● ACTIVITY
Below are entries; output exactly the lines from the one with "- What bounds" to the one with "- GpSimd was", both included, and nothing else.

Extracted data entries:
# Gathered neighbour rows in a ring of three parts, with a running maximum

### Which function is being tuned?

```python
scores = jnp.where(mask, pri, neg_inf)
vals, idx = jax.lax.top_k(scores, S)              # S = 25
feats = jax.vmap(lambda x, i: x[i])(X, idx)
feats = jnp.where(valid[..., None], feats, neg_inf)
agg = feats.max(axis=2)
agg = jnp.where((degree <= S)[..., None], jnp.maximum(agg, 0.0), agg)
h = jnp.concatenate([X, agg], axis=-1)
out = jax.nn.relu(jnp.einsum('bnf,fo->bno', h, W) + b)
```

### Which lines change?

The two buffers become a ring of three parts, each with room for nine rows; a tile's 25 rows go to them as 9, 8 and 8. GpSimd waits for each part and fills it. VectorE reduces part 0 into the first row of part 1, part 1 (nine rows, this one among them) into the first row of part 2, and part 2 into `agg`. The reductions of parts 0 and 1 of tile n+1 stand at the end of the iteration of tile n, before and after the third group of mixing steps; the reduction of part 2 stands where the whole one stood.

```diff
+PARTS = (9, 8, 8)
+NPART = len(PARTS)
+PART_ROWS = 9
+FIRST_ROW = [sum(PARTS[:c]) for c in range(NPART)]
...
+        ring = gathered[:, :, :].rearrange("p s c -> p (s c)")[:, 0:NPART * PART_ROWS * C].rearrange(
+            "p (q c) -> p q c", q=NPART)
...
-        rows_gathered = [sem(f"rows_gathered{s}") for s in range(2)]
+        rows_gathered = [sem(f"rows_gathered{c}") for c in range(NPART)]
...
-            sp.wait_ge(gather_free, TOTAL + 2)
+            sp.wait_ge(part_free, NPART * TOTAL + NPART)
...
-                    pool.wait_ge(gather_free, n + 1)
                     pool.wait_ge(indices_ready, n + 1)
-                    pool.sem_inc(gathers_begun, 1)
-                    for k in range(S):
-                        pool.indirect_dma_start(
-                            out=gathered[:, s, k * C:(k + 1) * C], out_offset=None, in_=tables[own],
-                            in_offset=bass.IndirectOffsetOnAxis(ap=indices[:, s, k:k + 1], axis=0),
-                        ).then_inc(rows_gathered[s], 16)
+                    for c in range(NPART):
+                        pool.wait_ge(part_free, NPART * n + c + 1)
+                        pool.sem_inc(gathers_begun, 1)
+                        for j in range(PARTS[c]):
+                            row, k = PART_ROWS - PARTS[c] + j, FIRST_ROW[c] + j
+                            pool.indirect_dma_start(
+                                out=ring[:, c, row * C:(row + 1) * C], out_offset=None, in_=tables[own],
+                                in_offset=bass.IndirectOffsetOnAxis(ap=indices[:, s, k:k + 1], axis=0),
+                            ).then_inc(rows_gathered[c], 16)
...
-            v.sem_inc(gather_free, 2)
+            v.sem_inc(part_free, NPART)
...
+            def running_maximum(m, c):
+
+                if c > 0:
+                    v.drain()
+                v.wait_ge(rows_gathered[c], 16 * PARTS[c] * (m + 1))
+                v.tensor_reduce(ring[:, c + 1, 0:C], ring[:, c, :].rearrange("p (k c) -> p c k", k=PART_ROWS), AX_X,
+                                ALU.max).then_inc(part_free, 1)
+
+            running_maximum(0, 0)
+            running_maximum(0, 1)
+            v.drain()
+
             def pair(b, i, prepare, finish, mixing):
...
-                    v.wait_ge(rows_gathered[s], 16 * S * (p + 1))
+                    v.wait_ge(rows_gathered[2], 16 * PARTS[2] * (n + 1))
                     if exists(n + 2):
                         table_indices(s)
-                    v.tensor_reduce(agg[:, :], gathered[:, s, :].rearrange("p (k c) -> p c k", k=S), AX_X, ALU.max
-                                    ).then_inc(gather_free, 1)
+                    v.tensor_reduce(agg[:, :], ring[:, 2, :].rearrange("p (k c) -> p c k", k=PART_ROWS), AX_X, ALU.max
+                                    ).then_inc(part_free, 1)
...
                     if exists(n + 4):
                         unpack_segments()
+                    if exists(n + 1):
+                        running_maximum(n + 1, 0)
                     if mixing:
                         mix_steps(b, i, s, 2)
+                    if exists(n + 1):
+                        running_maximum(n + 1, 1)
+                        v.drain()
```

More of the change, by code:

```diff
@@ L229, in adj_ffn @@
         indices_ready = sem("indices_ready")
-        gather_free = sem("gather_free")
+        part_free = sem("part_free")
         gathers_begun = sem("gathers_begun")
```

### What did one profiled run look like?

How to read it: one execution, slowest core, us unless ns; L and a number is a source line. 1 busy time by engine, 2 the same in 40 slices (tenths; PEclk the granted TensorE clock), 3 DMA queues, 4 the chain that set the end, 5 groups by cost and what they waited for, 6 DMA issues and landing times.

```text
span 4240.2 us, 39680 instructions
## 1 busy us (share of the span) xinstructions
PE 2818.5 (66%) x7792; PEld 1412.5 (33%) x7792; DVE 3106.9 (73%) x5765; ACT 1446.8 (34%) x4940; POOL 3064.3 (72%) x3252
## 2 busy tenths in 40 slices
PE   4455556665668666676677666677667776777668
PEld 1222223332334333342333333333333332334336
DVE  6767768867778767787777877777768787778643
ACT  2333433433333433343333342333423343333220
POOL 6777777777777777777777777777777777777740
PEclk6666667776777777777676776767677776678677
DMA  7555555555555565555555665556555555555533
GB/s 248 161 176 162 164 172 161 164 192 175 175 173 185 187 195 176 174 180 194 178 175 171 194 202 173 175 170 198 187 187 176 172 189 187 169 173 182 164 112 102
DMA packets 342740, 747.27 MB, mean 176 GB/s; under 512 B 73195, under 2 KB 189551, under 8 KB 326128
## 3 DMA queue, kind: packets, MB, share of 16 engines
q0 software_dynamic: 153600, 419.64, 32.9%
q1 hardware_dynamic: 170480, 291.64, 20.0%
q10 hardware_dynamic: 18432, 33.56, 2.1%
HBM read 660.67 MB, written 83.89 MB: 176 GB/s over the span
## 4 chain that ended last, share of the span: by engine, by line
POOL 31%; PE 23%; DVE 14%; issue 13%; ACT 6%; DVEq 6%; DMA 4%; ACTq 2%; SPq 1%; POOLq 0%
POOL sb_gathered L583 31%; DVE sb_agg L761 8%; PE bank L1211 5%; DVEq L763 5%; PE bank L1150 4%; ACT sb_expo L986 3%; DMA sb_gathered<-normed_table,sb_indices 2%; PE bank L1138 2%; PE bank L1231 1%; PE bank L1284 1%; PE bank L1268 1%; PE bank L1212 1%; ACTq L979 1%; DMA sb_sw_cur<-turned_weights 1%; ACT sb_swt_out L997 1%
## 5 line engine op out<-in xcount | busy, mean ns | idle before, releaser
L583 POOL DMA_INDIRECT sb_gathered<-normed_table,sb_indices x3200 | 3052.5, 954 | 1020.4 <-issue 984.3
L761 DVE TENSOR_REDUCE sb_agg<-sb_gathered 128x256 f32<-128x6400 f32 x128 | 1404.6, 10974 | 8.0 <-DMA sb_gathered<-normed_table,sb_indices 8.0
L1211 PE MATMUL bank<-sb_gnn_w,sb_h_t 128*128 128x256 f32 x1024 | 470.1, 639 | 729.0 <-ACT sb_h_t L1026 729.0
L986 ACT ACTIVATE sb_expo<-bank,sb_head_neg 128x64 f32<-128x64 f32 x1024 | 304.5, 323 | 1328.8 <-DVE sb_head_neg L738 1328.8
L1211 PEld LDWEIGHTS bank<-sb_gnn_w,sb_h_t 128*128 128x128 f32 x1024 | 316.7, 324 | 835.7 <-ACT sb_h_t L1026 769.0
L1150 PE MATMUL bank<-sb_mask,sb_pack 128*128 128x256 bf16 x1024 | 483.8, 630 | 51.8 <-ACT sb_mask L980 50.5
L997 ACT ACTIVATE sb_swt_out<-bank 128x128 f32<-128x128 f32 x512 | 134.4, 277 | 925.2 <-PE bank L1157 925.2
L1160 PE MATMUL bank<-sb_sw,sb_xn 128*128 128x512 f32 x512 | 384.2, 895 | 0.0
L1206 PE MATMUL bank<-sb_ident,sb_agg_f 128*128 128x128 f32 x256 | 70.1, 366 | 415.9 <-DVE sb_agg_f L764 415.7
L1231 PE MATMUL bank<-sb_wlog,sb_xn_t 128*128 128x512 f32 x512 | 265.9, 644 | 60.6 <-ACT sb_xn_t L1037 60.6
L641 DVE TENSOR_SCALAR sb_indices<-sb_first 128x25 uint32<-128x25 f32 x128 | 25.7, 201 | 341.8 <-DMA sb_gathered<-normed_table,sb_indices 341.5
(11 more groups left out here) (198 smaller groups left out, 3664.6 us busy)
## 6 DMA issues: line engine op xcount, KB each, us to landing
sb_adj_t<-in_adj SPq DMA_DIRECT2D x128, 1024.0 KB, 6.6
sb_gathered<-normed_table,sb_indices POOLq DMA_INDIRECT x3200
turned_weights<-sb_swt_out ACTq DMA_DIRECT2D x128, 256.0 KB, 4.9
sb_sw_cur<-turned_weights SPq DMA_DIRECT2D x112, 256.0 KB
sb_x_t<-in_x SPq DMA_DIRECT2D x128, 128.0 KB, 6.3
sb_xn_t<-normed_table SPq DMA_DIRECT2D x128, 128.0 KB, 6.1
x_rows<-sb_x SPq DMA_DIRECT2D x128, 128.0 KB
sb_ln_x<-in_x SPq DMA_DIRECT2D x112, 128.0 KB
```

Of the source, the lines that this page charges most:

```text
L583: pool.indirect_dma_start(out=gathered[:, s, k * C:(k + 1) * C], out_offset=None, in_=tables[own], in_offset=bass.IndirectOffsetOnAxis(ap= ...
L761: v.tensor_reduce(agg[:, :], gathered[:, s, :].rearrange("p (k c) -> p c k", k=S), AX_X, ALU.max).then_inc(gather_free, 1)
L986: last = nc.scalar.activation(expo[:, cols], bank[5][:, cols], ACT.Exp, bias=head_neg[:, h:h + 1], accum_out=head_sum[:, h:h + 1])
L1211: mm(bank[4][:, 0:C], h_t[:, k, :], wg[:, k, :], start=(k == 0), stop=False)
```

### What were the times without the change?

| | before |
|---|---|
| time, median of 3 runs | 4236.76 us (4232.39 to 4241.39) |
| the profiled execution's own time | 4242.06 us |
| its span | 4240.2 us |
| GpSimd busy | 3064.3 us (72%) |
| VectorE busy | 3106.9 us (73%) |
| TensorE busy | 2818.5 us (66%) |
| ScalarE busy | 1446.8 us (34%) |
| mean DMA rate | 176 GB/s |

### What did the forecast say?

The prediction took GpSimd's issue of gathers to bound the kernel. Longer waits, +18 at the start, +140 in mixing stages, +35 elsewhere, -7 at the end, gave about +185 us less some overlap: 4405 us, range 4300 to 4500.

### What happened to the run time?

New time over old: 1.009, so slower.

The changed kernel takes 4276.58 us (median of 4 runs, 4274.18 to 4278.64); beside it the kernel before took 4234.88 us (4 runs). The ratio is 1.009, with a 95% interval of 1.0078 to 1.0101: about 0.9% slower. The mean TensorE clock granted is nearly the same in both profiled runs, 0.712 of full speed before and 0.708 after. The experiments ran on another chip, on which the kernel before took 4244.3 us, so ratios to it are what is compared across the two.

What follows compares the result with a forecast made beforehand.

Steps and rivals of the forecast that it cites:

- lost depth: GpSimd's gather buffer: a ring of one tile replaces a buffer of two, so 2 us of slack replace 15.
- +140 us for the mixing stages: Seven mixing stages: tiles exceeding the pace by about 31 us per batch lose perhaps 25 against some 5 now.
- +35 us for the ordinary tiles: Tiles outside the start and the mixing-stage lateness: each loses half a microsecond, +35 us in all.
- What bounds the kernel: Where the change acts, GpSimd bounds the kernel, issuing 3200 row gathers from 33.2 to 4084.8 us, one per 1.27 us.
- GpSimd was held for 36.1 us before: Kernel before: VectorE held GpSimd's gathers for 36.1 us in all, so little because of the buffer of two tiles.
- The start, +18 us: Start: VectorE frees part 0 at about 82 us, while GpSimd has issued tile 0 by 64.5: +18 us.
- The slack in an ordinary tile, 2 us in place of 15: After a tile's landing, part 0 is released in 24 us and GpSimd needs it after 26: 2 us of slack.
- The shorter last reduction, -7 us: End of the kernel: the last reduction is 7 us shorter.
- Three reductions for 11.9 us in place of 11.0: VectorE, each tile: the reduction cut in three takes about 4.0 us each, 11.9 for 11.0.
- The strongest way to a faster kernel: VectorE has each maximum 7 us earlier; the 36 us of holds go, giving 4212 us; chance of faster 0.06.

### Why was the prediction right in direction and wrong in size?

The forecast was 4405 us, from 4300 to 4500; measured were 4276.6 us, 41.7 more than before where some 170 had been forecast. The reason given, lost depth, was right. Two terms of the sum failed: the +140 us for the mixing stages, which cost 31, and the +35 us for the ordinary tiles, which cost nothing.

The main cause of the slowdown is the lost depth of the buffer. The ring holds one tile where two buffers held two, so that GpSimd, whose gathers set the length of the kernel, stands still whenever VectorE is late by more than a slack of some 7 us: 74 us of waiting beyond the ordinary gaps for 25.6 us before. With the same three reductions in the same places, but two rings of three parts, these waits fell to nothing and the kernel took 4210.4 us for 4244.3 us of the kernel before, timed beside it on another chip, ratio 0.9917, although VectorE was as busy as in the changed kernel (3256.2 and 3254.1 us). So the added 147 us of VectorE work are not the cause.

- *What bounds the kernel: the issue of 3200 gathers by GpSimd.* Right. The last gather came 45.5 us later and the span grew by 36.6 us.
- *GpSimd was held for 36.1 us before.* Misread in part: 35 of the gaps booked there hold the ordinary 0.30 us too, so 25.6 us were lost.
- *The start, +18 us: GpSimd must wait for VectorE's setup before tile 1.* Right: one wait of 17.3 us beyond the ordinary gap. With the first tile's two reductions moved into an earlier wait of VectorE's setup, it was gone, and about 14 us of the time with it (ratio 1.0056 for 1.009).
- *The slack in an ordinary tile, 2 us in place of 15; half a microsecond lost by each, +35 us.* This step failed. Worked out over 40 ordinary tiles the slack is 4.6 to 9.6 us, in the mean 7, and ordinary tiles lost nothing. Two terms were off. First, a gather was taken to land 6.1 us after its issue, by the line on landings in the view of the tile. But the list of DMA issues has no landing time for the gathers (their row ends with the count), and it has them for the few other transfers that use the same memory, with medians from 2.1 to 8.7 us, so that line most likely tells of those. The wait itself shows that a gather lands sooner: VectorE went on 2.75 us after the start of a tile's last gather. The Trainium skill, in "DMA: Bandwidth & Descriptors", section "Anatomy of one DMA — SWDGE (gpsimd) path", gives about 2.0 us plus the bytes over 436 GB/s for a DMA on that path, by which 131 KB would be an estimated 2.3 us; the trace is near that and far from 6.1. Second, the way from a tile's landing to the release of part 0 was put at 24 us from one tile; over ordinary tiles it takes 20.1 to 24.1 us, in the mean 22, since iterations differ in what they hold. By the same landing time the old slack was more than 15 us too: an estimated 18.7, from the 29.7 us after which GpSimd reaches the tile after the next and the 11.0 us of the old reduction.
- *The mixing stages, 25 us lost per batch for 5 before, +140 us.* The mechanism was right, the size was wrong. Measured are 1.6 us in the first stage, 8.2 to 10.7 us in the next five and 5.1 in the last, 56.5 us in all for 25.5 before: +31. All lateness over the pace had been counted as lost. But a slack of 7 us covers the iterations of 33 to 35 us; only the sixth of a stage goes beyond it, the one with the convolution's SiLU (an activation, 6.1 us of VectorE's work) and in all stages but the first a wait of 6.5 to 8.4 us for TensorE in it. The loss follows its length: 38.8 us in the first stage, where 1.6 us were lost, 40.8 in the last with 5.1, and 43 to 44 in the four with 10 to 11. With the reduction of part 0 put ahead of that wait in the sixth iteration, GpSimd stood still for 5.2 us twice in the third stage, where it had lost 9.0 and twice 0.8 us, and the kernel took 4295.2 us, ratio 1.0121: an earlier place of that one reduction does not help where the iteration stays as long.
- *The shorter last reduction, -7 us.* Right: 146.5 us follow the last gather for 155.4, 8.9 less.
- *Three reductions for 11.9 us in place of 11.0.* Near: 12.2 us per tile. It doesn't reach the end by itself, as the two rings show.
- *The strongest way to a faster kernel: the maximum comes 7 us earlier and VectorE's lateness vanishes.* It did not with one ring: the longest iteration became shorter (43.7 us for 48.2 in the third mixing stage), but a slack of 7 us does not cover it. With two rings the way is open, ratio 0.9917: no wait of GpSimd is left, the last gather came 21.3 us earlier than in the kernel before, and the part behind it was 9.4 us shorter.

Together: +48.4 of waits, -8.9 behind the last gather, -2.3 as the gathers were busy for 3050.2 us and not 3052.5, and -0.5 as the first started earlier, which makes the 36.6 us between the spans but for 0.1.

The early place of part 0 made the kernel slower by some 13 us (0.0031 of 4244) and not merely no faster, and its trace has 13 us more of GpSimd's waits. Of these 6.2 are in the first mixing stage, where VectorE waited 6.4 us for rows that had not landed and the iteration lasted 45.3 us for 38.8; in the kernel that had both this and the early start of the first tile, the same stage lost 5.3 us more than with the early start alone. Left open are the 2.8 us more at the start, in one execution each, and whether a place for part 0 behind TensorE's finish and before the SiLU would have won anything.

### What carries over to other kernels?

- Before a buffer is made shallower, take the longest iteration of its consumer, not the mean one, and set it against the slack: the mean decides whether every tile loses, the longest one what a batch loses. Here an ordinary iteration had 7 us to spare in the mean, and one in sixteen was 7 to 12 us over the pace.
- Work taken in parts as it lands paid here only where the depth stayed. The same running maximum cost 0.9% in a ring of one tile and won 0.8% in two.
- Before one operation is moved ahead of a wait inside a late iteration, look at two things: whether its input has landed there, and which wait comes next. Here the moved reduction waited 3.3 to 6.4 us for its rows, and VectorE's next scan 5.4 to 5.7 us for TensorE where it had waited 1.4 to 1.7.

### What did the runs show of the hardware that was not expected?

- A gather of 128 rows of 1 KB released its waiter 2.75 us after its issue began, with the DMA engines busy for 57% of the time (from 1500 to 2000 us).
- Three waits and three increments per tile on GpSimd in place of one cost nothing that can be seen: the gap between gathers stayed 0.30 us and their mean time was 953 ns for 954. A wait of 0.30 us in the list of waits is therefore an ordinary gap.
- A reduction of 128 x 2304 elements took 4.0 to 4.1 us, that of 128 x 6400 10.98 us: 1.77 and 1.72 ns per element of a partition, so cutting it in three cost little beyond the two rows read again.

● WRITTEN RESPONSE
- What bounds the kernel: Where the change acts, GpSimd bounds the kernel, issuing 3200 row gathers from 33.2 to 4084.8 us, one per 1.27 us.
- GpSimd was held for 36.1 us before: Kernel before: VectorE held GpSimd's gathers for 36.1 us in all, so little because of the buffer of two tiles.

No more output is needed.